Tongtong Huang would often ring in the Chinese New Year decked out head-to-toe in crimson clothes—right down to her underwear. Red is he color of the Chinese New Year, or Spring Festival, which was welcomed by countries all over the world yesterday.
The senior finance major intends to spend this Chinese New Year in red once again, while making dinner with her friends to celebrate.
“If I’m in China, I can feel all of the people around me are really excited about [the Chinese New Year],” she said. “These days, I have a lot of homework, readings and exams, so I don’t have time to realize it’s coming.”
“The Spring Festival is the most important holiday in China, it’s so important to see your family [during] this time,” Huang added.
There is a 12-year cycle of the lunar months around which the Chinese calendar revolves. Each year is represented by a different animal. The Chinese Year of the Monkey begins in this Gregorian year of 2016.
Temple’s Chinese Club celebrated the Year of the Monkey on Sunday with an event in the Student Center. Chinese students in the club taught American students how to make dumplings and they screened a movie about the Spring Festival, while also broadcasting a live-feed of the Super Bowl.
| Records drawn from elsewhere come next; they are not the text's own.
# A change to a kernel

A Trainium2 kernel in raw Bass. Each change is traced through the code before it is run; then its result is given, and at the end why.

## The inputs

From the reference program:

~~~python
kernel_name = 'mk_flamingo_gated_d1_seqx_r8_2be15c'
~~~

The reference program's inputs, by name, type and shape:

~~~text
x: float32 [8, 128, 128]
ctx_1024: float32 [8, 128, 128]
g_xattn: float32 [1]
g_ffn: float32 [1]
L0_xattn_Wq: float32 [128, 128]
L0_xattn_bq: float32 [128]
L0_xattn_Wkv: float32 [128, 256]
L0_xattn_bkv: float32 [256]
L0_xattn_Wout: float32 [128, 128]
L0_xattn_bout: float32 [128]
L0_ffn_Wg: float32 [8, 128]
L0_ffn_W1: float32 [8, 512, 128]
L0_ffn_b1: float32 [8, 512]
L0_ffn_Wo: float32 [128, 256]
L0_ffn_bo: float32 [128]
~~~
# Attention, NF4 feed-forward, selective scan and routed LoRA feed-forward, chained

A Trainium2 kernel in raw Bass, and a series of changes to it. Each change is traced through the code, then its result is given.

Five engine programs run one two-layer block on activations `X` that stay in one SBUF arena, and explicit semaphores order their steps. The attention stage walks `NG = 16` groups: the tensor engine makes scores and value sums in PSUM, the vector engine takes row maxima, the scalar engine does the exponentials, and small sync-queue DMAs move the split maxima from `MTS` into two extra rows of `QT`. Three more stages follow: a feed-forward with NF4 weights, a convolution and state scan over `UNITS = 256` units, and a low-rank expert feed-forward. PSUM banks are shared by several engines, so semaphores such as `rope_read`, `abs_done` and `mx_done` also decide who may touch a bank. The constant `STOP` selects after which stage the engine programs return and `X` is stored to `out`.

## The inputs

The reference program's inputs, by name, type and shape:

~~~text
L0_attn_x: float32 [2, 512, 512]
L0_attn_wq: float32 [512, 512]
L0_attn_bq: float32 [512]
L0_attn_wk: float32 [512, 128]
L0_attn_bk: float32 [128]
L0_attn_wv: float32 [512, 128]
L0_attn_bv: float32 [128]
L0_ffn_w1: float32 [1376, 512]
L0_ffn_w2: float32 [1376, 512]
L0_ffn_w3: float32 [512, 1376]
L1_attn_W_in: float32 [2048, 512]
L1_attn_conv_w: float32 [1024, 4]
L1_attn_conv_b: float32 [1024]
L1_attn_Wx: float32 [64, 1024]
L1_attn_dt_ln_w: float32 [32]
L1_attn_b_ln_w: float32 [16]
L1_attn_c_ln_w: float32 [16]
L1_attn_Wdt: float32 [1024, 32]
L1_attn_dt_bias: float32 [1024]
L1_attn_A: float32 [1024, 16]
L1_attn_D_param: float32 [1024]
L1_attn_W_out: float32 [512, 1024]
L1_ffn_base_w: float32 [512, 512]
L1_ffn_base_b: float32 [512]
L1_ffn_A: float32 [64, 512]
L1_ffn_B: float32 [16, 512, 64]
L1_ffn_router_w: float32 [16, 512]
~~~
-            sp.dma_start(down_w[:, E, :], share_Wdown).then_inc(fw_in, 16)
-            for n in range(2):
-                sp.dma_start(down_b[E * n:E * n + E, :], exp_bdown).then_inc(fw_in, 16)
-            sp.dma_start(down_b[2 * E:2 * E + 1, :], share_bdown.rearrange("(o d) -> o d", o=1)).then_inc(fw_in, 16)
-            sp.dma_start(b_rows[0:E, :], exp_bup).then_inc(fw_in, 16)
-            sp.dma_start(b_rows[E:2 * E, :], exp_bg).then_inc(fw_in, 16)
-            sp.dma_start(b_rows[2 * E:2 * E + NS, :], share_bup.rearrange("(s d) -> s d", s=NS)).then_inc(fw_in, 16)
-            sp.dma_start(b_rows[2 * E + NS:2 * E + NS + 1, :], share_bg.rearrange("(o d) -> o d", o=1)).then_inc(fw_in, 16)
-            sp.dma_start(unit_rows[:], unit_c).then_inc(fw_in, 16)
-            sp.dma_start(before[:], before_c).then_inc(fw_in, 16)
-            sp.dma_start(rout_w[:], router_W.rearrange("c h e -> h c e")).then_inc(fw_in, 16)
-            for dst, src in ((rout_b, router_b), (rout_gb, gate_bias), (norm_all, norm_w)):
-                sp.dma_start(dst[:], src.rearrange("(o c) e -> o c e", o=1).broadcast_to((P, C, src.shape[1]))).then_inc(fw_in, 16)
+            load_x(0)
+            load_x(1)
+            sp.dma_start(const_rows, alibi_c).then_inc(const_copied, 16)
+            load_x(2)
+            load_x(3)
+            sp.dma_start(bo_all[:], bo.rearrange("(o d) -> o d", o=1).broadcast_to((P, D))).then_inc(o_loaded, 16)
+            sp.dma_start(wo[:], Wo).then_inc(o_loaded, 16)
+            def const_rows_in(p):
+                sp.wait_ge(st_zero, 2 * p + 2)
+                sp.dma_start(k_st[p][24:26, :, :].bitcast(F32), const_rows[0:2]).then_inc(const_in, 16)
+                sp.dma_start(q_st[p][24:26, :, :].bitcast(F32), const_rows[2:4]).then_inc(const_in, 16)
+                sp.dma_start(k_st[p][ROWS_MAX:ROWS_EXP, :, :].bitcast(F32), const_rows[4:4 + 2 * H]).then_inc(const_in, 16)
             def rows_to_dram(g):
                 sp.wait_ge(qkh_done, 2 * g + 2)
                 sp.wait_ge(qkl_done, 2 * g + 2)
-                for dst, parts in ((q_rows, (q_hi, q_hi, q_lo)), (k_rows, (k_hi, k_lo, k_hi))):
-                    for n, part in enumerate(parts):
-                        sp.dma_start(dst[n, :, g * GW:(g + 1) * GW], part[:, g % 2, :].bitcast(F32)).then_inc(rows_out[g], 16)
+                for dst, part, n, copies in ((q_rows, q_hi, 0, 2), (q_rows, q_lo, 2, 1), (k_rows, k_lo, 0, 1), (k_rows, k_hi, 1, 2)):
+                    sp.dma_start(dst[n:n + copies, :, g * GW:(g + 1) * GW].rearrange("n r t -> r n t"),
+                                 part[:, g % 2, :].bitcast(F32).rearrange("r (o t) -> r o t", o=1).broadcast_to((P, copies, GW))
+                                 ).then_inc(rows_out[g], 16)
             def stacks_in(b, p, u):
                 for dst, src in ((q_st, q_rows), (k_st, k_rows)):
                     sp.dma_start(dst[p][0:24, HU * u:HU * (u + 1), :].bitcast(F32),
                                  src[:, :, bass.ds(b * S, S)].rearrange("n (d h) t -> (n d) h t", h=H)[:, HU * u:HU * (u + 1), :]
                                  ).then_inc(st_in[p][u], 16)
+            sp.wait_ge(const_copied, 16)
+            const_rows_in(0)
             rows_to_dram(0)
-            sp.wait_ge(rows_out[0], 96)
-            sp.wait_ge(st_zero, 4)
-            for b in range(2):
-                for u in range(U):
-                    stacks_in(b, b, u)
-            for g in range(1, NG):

“By having the Chinese members teach the American students how to make dumplings, we’re hoping to get stronger ties between club members that way,” said Nick Wilson, a senior math major and the club’s president.
The Confucius Institute, which opened earlier this year, added faculty from China’s Zhejiang Normal University and strive to expand Temple’s programs about Chinese language and culture.
Benjamin Zeng, a professor and Chinese director of the Confucius Institute, said families will spend thousands of dollars to fulfill another Chinese tradition: setting off firecrackers.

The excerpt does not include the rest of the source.